THE DATA
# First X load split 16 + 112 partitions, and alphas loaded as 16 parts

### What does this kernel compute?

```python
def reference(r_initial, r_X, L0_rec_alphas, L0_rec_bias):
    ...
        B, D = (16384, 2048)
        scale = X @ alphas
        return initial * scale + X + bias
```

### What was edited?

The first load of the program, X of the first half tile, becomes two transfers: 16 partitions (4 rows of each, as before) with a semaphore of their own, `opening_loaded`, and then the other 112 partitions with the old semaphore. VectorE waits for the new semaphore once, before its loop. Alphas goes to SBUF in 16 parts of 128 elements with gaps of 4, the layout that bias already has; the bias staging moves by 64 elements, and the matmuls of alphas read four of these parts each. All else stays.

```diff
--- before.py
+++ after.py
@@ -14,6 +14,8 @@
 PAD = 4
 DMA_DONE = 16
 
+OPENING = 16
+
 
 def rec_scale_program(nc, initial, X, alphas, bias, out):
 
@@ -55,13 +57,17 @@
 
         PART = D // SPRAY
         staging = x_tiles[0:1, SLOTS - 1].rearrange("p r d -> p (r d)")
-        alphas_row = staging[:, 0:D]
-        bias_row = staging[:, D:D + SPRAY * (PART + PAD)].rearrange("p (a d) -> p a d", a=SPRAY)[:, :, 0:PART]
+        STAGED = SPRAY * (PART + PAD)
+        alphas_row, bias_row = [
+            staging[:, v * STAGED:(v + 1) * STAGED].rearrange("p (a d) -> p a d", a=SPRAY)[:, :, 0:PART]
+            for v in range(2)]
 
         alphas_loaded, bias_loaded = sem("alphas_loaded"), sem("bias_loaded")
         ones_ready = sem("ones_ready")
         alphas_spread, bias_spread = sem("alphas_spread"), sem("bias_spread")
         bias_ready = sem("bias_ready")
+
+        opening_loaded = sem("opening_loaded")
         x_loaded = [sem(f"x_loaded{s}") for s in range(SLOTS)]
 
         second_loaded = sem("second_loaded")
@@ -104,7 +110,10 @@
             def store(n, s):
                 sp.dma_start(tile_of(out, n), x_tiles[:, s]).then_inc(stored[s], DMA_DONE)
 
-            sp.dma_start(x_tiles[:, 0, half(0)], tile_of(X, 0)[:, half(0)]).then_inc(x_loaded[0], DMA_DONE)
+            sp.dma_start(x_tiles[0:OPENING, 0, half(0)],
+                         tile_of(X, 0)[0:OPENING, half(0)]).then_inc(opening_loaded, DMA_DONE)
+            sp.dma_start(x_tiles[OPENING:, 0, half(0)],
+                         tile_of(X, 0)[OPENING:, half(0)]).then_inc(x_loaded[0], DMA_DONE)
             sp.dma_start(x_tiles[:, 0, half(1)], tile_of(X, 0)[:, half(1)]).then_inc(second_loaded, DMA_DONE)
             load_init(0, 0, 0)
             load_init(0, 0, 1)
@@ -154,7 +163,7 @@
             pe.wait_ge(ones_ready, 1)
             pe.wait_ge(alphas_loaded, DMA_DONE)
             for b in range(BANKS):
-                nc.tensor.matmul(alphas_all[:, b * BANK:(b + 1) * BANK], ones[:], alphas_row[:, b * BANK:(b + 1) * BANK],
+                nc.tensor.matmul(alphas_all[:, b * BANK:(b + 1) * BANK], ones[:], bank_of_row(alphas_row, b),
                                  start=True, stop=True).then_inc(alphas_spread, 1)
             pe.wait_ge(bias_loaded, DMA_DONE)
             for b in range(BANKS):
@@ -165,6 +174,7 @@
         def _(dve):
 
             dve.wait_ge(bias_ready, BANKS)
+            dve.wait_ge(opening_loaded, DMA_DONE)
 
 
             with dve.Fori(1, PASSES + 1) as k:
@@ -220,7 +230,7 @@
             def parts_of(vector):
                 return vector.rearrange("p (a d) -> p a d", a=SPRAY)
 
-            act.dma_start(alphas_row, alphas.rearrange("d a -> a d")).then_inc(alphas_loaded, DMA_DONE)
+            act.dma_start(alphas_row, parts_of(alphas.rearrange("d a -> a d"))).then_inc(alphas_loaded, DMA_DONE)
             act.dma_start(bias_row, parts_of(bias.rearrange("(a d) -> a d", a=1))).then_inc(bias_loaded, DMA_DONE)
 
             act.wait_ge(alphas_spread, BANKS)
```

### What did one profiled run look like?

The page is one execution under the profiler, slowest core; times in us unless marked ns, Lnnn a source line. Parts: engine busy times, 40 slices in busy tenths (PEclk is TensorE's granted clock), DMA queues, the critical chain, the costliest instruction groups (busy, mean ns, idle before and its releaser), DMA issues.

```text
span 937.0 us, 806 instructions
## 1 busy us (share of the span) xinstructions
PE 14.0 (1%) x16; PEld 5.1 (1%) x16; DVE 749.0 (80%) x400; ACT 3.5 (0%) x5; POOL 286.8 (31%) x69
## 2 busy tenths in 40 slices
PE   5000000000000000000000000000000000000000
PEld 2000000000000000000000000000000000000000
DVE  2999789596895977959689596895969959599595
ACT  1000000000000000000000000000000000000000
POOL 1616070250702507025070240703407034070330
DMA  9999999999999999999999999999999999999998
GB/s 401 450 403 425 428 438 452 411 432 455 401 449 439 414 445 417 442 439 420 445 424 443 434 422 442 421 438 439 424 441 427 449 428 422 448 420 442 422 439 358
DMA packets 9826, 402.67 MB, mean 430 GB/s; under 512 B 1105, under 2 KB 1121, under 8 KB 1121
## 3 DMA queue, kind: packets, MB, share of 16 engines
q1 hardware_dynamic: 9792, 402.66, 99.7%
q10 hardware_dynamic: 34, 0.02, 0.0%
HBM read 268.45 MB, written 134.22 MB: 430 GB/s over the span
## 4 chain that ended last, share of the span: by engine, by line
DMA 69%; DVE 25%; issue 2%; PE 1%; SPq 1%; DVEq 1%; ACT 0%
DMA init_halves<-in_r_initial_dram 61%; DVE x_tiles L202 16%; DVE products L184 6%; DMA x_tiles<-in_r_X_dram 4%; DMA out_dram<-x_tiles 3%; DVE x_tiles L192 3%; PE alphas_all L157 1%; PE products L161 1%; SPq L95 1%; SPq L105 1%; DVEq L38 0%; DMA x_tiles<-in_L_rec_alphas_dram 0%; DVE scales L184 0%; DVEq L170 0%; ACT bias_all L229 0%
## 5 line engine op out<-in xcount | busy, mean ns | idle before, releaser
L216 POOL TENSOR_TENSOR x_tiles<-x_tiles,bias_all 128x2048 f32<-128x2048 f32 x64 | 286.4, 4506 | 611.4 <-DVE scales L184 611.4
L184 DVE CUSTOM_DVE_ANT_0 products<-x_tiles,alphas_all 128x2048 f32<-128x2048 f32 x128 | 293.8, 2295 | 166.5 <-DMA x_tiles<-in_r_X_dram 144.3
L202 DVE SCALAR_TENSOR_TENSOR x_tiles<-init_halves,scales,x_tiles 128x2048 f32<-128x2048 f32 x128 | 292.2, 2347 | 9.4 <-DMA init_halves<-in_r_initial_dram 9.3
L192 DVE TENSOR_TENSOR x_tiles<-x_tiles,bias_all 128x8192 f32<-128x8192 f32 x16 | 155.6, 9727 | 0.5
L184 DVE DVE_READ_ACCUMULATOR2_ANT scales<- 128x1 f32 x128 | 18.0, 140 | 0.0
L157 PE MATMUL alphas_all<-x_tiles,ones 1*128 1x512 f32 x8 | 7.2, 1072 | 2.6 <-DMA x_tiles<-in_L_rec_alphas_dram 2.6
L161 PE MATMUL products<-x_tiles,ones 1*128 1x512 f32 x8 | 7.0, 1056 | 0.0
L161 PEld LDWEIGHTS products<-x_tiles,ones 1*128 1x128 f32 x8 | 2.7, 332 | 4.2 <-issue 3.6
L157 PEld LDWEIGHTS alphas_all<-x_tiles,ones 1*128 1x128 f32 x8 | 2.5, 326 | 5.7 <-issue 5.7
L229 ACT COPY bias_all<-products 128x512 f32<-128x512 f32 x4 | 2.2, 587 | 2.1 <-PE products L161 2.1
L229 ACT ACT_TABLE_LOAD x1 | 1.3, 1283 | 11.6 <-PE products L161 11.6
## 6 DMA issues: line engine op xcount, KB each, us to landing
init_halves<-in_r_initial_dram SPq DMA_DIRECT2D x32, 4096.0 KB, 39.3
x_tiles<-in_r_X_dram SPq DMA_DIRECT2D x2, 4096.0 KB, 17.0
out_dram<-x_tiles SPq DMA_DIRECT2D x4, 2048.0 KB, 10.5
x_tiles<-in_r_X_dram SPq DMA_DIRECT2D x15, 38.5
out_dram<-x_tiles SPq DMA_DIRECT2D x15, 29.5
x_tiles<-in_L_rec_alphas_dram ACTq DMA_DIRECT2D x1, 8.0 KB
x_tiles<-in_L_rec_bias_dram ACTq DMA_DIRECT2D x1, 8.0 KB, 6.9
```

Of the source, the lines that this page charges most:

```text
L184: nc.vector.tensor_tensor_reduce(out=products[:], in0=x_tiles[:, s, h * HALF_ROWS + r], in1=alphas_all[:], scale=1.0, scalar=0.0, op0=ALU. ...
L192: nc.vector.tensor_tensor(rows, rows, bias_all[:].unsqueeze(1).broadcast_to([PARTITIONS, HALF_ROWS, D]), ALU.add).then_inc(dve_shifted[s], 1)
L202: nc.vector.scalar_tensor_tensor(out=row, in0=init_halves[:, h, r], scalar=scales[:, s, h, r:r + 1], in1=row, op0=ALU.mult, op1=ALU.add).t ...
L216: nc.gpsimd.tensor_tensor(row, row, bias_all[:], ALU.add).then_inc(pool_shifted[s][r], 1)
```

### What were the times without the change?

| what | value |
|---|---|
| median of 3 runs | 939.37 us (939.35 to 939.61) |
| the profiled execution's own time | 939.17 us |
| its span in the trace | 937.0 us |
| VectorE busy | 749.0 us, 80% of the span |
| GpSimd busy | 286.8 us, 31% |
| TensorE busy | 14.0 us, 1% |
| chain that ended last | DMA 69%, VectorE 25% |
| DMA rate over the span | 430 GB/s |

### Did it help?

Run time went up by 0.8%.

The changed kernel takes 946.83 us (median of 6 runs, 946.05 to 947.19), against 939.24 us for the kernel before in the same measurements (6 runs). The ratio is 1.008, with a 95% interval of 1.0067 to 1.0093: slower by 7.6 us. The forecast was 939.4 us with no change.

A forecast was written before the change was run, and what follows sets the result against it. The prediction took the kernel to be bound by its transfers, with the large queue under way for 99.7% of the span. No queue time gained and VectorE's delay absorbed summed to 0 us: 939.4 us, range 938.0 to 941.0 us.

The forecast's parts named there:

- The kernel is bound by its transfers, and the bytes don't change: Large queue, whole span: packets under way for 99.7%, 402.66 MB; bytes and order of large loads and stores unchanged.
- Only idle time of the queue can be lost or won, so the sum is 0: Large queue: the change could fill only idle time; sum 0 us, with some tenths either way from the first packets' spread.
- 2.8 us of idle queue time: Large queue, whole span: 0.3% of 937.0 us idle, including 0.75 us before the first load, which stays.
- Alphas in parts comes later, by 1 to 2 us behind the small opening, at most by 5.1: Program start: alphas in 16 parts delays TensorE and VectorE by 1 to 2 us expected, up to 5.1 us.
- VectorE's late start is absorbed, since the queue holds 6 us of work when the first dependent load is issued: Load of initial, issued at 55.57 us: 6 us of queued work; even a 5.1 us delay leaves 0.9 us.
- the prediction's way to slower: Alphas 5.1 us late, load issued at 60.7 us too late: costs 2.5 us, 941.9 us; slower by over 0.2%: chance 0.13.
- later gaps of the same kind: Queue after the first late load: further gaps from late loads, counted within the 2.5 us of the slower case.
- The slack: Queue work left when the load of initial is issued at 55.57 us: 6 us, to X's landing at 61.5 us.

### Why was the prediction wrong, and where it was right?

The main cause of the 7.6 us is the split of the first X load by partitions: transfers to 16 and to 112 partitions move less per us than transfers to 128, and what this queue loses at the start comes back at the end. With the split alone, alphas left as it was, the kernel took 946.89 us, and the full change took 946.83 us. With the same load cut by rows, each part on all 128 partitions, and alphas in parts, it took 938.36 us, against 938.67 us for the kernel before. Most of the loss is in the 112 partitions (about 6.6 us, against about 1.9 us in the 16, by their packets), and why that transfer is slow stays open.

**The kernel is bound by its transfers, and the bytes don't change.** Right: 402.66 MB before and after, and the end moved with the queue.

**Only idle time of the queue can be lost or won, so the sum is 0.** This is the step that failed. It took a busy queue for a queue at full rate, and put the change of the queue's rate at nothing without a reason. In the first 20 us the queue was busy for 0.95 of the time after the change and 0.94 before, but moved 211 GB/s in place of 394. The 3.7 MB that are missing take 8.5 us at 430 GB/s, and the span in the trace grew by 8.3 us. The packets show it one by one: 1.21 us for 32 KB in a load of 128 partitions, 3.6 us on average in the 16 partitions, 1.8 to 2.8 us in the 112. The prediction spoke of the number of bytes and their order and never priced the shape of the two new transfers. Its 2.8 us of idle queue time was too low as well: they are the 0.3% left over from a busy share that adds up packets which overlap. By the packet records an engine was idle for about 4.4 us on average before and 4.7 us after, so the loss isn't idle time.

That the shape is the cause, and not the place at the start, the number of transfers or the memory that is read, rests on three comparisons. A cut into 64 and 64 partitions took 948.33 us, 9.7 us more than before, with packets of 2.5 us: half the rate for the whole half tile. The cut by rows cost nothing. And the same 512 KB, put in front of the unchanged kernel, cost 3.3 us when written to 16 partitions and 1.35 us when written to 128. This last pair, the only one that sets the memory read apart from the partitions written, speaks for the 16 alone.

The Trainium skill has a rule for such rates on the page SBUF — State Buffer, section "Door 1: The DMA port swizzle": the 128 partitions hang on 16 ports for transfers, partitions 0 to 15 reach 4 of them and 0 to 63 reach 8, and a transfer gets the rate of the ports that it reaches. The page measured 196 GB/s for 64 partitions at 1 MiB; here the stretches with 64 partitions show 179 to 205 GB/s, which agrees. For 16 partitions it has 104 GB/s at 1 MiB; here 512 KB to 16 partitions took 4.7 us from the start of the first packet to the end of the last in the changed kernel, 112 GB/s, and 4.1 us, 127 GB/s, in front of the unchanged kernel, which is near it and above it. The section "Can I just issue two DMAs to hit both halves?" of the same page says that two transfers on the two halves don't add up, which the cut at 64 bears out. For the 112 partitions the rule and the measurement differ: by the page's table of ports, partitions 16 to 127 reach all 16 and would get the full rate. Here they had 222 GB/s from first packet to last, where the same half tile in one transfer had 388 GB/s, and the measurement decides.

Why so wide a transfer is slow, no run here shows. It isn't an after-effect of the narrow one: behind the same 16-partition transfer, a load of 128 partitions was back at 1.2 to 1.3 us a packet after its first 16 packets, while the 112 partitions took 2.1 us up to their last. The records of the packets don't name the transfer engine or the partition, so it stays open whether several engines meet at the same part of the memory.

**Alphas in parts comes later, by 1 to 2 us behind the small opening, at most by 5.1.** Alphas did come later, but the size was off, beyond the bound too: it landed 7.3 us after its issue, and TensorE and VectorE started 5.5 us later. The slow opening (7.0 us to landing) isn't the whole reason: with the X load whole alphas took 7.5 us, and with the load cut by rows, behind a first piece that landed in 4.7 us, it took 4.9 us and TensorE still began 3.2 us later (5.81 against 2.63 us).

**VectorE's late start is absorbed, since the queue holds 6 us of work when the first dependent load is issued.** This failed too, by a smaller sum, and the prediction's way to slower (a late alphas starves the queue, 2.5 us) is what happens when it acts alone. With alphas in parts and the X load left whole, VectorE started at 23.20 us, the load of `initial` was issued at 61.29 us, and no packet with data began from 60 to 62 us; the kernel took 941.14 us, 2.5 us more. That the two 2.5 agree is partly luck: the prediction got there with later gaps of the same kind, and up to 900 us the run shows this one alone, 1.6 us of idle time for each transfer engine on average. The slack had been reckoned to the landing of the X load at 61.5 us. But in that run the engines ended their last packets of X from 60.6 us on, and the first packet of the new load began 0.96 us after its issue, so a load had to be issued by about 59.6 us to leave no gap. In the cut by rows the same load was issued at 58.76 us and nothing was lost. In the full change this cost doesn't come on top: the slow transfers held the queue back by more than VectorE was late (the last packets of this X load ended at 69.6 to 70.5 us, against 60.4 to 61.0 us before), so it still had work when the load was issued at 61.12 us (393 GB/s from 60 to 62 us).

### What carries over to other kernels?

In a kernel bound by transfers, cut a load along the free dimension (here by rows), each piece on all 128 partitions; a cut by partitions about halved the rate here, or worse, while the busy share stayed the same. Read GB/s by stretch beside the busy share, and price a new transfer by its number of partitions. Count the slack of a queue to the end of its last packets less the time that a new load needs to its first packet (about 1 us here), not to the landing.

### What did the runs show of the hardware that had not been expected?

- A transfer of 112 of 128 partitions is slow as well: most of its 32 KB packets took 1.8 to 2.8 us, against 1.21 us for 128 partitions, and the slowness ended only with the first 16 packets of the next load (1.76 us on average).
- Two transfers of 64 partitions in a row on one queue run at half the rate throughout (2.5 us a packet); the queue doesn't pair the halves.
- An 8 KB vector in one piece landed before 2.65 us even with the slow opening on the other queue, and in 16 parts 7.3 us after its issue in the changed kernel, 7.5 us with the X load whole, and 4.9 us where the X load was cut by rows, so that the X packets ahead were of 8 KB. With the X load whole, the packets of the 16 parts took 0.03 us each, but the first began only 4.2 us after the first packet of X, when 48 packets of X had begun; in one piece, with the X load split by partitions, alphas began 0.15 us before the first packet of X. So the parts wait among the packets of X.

ASSIGNED TASK
Copy each line above that contains the string "LDWEIGHTS".

SOLVED EXERCISE
L161 PEld LDWEIGHTS products<-x_tiles,ones 1*128 1x128 f32 x8 | 2.7, 332 | 4.2 <-issue 3.6
L157 PEld LDWEIGHTS alphas_all<-x_tiles,ones 1*128 1x128 f32 x8 | 2.5, 326 | 5.7 <-issue 5.7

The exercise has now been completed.